Edwin Romanzo Elmer, Magic Glasses (detail), 1891. Oil on canvas, 14 x 10 in. Collection of Shelburne Museum, museum purchase. 1960-304.6. Photography by Bruce Schwarz.

Illuminating the history of creative response to perceptions of vision, Eyesight & Insight: Lens on American Art will invite new insights into the ways American artists have negotiated issues related to eyesight from the 18th to the 21st centuries. The exhibition features a rich selection of items drawn from Shelburne Museum’s permanent collection as well as significant loans from private collectors, public institutions, and galleries. Featured artists include Tseng Kwong Chi, George Cope, Charles Willson Peale, Howardena Pindell, William Wegman, and more.

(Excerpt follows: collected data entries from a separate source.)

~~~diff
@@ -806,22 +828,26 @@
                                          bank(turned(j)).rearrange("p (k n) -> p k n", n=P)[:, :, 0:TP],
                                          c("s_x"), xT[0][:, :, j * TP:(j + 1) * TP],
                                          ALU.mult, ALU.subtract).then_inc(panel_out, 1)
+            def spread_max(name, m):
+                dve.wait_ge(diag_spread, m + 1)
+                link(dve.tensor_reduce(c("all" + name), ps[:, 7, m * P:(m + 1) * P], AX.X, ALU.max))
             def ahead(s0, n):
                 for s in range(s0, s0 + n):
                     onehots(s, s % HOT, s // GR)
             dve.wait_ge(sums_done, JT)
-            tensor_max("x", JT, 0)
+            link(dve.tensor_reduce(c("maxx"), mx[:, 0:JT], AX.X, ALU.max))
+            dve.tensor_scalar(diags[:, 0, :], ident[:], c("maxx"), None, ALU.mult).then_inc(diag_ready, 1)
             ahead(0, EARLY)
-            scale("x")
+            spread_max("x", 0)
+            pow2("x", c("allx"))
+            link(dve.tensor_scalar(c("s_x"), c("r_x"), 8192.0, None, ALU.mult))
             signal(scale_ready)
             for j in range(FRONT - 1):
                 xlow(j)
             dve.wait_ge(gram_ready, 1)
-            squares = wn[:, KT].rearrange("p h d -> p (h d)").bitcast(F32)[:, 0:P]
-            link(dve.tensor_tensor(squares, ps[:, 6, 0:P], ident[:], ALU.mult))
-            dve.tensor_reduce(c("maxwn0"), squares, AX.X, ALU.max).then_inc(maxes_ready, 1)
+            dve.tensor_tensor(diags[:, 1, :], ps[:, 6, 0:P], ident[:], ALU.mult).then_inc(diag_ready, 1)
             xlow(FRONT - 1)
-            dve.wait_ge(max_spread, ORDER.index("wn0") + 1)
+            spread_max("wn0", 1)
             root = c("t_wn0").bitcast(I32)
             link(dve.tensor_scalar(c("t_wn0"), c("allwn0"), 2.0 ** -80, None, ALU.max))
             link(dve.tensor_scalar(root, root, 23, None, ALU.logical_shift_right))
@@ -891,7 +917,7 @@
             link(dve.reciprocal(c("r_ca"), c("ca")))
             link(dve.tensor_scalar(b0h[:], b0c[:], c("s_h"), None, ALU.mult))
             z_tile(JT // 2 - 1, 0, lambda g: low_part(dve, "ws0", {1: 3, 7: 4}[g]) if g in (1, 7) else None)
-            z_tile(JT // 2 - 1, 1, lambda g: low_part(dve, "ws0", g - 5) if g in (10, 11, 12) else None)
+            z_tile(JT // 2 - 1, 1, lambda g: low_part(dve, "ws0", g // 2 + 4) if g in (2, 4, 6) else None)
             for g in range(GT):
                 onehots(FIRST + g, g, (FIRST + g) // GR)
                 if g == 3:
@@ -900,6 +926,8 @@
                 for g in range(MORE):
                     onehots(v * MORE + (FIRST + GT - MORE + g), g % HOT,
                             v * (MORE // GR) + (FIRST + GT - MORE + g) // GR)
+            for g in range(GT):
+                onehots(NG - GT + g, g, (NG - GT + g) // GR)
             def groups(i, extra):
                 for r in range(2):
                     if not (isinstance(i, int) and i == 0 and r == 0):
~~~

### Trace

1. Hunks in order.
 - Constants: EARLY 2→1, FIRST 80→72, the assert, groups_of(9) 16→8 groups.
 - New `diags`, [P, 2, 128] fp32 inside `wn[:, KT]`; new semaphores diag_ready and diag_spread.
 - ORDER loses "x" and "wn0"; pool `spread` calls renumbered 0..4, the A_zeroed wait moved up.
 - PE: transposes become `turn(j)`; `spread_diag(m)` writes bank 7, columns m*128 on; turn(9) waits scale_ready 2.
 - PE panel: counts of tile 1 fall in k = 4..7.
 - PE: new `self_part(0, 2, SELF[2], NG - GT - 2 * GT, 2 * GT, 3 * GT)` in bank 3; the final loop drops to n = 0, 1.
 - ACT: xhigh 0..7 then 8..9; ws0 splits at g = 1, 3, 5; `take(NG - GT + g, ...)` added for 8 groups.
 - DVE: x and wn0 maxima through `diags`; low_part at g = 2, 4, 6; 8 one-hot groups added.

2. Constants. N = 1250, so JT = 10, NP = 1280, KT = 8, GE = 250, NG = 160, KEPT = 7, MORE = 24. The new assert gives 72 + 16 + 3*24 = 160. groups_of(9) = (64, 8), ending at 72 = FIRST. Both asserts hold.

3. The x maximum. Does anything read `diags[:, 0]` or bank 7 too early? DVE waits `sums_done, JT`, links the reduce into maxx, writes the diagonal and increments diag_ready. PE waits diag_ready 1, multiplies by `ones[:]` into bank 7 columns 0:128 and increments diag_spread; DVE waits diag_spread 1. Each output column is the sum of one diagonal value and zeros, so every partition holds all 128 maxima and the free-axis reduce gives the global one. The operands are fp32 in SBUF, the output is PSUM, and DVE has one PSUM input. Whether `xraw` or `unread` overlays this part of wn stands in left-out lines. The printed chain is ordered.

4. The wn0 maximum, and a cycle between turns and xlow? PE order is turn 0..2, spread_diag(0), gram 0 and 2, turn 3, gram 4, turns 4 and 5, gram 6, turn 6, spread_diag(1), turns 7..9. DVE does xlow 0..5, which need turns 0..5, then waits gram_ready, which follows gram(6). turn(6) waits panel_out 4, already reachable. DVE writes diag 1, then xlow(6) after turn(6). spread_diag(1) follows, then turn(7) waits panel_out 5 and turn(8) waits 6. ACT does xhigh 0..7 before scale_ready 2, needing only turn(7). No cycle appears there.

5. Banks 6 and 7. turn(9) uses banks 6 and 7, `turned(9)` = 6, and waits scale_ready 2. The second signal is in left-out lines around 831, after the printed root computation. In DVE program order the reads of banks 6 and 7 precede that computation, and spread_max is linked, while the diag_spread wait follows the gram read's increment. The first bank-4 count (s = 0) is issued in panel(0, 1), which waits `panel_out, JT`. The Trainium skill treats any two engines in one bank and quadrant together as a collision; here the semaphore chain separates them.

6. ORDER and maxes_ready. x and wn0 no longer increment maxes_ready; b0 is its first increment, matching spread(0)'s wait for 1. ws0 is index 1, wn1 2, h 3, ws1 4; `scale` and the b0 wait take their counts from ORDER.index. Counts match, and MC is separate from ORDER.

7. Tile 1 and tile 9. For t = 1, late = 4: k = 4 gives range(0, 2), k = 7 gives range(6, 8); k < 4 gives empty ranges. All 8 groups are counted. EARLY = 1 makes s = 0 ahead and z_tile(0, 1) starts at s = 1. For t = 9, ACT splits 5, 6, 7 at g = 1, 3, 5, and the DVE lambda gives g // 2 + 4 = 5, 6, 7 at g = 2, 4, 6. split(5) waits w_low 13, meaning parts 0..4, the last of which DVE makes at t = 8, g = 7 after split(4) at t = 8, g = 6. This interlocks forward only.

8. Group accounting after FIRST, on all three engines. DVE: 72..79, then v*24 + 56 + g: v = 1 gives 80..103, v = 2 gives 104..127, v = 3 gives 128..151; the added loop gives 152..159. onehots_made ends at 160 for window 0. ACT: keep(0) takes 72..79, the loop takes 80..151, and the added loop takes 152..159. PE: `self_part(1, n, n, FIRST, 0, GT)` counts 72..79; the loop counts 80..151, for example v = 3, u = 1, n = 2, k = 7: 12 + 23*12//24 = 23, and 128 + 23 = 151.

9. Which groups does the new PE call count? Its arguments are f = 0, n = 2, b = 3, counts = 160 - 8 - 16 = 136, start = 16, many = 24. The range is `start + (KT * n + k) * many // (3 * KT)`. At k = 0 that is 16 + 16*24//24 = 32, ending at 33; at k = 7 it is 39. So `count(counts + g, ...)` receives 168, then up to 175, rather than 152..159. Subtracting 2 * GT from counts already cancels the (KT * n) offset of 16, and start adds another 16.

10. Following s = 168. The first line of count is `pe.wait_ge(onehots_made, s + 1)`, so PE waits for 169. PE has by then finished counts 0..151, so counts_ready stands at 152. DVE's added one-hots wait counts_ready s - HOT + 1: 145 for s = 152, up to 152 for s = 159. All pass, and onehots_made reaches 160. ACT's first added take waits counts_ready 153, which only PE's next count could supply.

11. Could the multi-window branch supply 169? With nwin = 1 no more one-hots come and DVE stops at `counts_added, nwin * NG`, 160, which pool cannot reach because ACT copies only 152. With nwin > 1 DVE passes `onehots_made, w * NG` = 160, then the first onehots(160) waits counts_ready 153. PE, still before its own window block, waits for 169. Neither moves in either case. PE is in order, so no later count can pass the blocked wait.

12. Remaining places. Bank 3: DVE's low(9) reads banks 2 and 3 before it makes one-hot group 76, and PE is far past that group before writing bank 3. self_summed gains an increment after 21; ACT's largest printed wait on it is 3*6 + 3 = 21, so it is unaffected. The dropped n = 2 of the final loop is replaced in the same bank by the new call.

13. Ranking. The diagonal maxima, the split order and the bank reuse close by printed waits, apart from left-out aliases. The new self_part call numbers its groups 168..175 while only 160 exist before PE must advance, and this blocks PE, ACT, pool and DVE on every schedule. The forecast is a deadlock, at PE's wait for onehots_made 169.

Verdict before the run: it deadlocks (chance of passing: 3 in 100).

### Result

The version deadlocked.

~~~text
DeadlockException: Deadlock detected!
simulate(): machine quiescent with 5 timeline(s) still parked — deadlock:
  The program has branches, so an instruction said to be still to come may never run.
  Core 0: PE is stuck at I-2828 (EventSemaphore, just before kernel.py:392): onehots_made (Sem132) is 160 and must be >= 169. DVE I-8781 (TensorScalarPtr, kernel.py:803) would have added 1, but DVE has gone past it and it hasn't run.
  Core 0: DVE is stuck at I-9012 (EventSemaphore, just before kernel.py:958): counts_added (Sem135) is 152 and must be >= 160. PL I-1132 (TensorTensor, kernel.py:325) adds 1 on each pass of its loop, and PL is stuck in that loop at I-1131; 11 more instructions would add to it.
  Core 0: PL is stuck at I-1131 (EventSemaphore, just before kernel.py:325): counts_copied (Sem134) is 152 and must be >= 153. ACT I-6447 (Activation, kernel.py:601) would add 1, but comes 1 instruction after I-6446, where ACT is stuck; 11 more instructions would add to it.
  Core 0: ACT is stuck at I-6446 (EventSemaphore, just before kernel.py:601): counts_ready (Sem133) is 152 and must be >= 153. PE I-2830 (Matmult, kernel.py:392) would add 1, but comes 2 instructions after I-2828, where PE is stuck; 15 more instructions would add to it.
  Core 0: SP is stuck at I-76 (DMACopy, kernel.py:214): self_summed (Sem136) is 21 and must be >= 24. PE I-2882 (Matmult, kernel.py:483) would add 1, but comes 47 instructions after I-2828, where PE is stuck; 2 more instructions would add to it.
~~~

The accompanying 2020 Rizzoli publication by art historian John Wilmerding, Lens on American Art: The Depiction and Role of Eyeglasses, surveys more than 200 years of American fine and folk art. Highlighting themes ranging from 18th-century optical technologies to the social and historical connotations of eyeglasses during the 19th and 20th centuries to 21st-century design, Wilmerding’s text offers new viewpoints and perspectives from which to consider these objects and themes.

Building on Wilmerding’s research and organized by curators Katie Wood Kirchhoff and Carolyn Bauer, Eyesight & Insight will be on view May 15-Oct. 16, 2022, in the Colgate Gallery of the Museum’s Pizzagalli Center for Art and Education. Surveying more than 200 years of art and technological innovation, this project will mark the first major museum exhibition and scholarly publication to consider the myriad roles of eyeglasses and optical technologies in the history of American art.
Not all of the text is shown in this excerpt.